## TO DO
When a line of the entries below contains "PSUM", it counts once; state how many such lines there are and nothing else.

*** EXTRACTED DATA ***

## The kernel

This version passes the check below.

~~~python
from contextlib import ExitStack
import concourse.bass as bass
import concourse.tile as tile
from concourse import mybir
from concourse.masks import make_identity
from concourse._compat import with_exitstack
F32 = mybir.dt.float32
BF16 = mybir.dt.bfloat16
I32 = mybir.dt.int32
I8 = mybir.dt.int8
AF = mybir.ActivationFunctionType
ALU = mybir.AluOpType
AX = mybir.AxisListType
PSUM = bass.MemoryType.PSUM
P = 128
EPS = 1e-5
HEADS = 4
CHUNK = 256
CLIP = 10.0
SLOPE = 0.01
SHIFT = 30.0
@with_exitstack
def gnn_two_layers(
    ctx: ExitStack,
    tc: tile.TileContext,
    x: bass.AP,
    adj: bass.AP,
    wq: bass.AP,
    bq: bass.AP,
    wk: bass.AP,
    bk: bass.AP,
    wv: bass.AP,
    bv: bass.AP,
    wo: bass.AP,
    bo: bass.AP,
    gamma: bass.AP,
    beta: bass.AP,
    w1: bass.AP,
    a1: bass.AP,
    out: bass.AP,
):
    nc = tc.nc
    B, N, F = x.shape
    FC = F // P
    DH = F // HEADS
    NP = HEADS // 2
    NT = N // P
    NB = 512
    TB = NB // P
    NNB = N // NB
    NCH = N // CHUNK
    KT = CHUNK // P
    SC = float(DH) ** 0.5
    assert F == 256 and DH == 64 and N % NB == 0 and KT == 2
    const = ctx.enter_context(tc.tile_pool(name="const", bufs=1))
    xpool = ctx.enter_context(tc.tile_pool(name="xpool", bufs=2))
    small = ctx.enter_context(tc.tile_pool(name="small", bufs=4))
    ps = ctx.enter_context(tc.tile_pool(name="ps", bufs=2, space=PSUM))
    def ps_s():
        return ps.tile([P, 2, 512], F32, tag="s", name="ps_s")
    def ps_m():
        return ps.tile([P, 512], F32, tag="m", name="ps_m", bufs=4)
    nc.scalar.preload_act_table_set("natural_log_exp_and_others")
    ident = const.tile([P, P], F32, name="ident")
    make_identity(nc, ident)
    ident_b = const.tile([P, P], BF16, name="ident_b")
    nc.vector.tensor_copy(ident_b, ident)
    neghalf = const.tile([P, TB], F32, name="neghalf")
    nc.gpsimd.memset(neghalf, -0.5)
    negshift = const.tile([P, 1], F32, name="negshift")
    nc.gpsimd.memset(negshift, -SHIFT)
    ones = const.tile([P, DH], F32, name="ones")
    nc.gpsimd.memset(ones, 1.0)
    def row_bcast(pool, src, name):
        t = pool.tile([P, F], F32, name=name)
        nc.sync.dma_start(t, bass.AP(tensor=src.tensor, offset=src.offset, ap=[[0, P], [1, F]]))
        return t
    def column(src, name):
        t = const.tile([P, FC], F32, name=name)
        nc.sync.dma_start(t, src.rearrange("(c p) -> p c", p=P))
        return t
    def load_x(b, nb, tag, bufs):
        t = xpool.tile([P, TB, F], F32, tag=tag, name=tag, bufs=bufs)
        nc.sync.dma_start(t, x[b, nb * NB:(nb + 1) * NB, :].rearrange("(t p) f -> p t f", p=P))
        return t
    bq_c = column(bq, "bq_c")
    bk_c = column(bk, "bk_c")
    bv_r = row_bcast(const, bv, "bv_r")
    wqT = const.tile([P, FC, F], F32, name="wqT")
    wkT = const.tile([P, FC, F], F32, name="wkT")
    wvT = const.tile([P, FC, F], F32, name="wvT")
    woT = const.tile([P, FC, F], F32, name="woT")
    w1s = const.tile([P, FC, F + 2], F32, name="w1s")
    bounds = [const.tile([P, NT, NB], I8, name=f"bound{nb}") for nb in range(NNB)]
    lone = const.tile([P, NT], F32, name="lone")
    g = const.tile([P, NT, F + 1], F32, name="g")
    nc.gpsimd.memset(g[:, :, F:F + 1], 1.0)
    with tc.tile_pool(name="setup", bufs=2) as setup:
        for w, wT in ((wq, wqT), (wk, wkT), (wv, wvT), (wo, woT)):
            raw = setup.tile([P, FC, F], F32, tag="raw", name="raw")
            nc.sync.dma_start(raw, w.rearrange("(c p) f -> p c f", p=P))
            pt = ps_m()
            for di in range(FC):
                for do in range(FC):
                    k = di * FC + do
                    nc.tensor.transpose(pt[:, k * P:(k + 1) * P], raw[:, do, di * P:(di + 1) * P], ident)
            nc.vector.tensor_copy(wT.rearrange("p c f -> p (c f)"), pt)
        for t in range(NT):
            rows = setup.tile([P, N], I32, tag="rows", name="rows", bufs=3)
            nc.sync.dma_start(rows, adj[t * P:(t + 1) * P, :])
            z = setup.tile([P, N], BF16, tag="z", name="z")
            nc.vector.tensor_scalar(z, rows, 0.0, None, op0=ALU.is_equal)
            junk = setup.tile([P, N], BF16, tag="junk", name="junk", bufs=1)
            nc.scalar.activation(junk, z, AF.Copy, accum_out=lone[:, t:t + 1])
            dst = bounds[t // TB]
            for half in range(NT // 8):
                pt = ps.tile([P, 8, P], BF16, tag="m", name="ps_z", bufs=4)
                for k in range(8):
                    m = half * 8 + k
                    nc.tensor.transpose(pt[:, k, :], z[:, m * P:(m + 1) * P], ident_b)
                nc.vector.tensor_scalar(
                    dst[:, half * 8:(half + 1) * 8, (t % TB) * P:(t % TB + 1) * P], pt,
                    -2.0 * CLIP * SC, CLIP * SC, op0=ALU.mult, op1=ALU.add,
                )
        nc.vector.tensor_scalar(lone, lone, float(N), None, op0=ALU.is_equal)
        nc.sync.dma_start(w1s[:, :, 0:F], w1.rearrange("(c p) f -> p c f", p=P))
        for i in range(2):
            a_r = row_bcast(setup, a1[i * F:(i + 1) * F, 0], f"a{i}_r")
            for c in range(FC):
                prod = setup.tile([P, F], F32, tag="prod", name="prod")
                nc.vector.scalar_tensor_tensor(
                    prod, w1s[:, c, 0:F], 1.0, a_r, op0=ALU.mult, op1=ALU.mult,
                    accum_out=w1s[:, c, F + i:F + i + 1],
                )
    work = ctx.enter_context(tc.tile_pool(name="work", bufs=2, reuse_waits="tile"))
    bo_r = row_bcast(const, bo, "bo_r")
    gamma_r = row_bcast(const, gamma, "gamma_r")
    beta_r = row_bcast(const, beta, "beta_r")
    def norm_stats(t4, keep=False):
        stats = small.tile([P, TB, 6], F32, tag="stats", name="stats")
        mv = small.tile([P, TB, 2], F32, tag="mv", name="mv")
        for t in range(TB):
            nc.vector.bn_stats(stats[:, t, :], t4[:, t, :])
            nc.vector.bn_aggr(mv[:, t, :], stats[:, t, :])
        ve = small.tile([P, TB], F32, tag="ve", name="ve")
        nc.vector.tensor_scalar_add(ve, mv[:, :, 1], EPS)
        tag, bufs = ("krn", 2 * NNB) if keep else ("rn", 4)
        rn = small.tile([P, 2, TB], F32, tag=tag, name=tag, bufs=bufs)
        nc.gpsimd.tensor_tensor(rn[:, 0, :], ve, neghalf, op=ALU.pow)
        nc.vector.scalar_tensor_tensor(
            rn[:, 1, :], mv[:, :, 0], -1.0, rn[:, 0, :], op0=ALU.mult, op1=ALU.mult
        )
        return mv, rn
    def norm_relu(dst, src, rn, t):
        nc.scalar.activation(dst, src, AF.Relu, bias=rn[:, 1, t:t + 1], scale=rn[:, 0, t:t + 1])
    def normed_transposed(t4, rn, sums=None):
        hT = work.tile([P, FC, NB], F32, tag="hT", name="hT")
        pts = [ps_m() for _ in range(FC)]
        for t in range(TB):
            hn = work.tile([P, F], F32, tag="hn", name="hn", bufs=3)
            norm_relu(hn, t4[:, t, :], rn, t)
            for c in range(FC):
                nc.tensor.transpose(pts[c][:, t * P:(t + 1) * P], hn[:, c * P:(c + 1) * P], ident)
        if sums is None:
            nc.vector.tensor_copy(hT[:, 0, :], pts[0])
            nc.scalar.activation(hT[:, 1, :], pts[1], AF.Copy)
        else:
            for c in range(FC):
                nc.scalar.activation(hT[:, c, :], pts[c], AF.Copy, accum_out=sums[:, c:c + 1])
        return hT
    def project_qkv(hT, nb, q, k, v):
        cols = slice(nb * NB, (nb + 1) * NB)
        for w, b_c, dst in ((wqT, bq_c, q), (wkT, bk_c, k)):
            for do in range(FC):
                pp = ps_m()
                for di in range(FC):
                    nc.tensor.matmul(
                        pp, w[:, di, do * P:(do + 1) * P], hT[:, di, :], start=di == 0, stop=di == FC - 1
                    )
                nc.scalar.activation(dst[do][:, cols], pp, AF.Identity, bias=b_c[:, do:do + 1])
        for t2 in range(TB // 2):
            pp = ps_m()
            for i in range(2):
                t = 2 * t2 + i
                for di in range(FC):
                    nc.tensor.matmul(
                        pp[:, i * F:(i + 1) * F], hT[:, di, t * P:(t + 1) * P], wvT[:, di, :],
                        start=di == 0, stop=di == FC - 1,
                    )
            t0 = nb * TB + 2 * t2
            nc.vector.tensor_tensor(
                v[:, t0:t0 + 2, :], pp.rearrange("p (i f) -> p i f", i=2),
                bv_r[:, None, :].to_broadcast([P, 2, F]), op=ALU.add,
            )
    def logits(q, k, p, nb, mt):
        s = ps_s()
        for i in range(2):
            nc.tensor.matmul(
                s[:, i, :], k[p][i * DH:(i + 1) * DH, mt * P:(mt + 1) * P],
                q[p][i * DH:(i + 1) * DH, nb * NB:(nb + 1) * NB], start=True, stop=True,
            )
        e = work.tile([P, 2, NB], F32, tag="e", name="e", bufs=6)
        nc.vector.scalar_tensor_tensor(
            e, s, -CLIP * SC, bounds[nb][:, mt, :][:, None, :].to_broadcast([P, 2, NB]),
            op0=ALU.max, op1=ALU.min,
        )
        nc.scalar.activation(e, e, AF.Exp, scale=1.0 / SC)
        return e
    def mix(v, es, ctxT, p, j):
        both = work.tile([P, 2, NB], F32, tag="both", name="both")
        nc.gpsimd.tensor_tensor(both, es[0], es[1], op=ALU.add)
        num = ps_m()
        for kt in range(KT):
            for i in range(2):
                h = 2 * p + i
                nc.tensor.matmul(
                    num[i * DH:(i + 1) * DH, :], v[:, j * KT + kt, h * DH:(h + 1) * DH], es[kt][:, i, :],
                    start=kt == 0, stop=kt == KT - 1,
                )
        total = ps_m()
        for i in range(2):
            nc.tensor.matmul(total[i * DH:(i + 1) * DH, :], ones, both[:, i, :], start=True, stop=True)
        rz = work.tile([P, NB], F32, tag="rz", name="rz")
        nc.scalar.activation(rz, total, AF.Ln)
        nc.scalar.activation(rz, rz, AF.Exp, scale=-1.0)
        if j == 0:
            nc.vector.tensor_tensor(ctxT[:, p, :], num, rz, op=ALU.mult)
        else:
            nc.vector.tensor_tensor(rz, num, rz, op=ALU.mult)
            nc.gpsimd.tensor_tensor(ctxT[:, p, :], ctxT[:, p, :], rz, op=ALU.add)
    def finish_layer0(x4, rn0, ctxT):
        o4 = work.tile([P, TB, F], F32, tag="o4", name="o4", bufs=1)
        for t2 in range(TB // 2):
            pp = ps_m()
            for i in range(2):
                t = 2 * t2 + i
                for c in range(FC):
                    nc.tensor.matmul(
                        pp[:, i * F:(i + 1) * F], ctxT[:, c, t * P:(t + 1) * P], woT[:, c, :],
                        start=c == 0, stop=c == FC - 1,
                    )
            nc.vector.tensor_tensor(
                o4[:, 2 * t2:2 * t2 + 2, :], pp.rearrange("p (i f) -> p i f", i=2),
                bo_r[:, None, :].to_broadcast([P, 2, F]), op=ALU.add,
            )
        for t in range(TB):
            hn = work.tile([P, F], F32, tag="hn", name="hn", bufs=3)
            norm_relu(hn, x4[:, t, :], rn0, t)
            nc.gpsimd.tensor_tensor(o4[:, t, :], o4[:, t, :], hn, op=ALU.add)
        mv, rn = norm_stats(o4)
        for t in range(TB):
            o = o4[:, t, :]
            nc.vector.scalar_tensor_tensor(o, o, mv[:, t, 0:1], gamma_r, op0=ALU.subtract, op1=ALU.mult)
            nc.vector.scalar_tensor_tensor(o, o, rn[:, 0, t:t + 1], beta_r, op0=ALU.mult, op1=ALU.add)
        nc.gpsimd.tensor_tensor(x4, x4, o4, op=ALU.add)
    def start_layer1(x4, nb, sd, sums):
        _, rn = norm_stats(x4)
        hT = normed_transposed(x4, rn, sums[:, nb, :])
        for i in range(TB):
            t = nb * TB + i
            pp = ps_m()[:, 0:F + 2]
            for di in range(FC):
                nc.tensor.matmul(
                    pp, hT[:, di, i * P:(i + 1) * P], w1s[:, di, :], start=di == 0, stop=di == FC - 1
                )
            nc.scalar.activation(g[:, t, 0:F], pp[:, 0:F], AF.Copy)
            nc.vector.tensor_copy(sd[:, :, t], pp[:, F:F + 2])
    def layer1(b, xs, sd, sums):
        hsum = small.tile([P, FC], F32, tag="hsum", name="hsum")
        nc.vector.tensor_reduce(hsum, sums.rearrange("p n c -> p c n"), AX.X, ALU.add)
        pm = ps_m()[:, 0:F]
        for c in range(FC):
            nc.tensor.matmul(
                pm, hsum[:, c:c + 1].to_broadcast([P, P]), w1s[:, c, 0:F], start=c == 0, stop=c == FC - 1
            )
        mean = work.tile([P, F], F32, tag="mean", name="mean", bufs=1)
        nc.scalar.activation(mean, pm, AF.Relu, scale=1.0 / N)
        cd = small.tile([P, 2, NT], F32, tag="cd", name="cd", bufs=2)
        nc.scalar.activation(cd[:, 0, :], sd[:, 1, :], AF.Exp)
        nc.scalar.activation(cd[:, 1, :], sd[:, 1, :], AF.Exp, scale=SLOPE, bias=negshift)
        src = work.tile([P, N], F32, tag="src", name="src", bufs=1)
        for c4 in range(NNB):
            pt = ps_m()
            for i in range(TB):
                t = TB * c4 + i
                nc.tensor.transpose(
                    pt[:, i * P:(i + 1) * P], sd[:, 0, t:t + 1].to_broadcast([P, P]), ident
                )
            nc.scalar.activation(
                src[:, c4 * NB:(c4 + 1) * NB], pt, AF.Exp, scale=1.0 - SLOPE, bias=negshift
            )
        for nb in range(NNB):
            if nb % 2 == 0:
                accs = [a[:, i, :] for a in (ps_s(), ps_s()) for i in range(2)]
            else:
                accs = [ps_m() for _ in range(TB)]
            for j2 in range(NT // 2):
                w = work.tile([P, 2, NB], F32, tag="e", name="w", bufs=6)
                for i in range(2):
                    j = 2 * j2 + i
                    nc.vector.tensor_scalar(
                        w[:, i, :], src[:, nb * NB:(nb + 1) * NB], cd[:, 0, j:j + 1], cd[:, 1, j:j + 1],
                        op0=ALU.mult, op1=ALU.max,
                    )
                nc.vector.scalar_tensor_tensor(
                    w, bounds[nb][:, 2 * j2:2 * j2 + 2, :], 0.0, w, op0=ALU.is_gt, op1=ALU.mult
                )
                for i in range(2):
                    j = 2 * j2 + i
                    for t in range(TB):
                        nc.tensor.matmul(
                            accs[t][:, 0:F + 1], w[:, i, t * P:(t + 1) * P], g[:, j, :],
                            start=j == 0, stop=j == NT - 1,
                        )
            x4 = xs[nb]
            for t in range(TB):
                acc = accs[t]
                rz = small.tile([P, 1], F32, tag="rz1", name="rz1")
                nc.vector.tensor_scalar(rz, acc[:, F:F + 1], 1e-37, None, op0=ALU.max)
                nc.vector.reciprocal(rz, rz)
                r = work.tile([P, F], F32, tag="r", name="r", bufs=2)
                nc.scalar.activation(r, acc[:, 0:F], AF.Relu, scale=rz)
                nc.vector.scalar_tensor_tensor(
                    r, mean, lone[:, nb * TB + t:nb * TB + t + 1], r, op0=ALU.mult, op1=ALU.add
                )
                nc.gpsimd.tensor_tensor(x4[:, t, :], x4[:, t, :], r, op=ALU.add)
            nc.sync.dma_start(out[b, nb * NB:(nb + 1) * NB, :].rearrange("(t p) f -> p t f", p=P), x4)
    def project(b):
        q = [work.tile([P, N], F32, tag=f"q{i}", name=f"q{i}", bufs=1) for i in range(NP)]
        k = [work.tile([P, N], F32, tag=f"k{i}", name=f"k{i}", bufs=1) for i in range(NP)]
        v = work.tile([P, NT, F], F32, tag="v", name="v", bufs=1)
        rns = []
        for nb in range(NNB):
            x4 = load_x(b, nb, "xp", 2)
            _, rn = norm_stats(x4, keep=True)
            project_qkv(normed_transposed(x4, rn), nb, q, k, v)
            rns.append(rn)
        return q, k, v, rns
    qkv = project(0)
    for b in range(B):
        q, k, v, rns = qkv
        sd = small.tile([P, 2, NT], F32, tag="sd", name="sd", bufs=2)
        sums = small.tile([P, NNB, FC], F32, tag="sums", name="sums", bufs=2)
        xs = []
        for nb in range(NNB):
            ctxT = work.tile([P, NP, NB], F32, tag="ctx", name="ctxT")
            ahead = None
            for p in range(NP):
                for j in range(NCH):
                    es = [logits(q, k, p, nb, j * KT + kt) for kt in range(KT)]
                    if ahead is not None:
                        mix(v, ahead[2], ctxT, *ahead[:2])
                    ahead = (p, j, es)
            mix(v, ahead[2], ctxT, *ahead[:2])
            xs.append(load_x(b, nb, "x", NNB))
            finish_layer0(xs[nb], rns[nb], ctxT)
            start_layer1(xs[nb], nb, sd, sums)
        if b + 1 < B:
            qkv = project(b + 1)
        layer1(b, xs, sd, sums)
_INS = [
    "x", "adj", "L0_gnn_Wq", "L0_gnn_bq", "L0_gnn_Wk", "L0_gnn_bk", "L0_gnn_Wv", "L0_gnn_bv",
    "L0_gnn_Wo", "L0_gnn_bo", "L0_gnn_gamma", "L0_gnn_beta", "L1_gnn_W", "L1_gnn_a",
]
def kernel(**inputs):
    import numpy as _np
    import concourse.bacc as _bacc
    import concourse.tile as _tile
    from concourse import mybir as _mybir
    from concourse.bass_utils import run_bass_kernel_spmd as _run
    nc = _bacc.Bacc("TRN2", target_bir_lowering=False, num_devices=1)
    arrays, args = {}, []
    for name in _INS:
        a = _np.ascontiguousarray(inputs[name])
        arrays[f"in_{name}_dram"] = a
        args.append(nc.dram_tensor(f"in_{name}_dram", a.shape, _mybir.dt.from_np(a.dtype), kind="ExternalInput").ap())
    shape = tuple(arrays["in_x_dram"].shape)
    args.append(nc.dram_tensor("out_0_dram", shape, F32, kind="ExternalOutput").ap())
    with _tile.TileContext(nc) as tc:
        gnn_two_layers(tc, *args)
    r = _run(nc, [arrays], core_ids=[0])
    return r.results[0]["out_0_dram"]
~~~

***

## ANSWER SPACE
2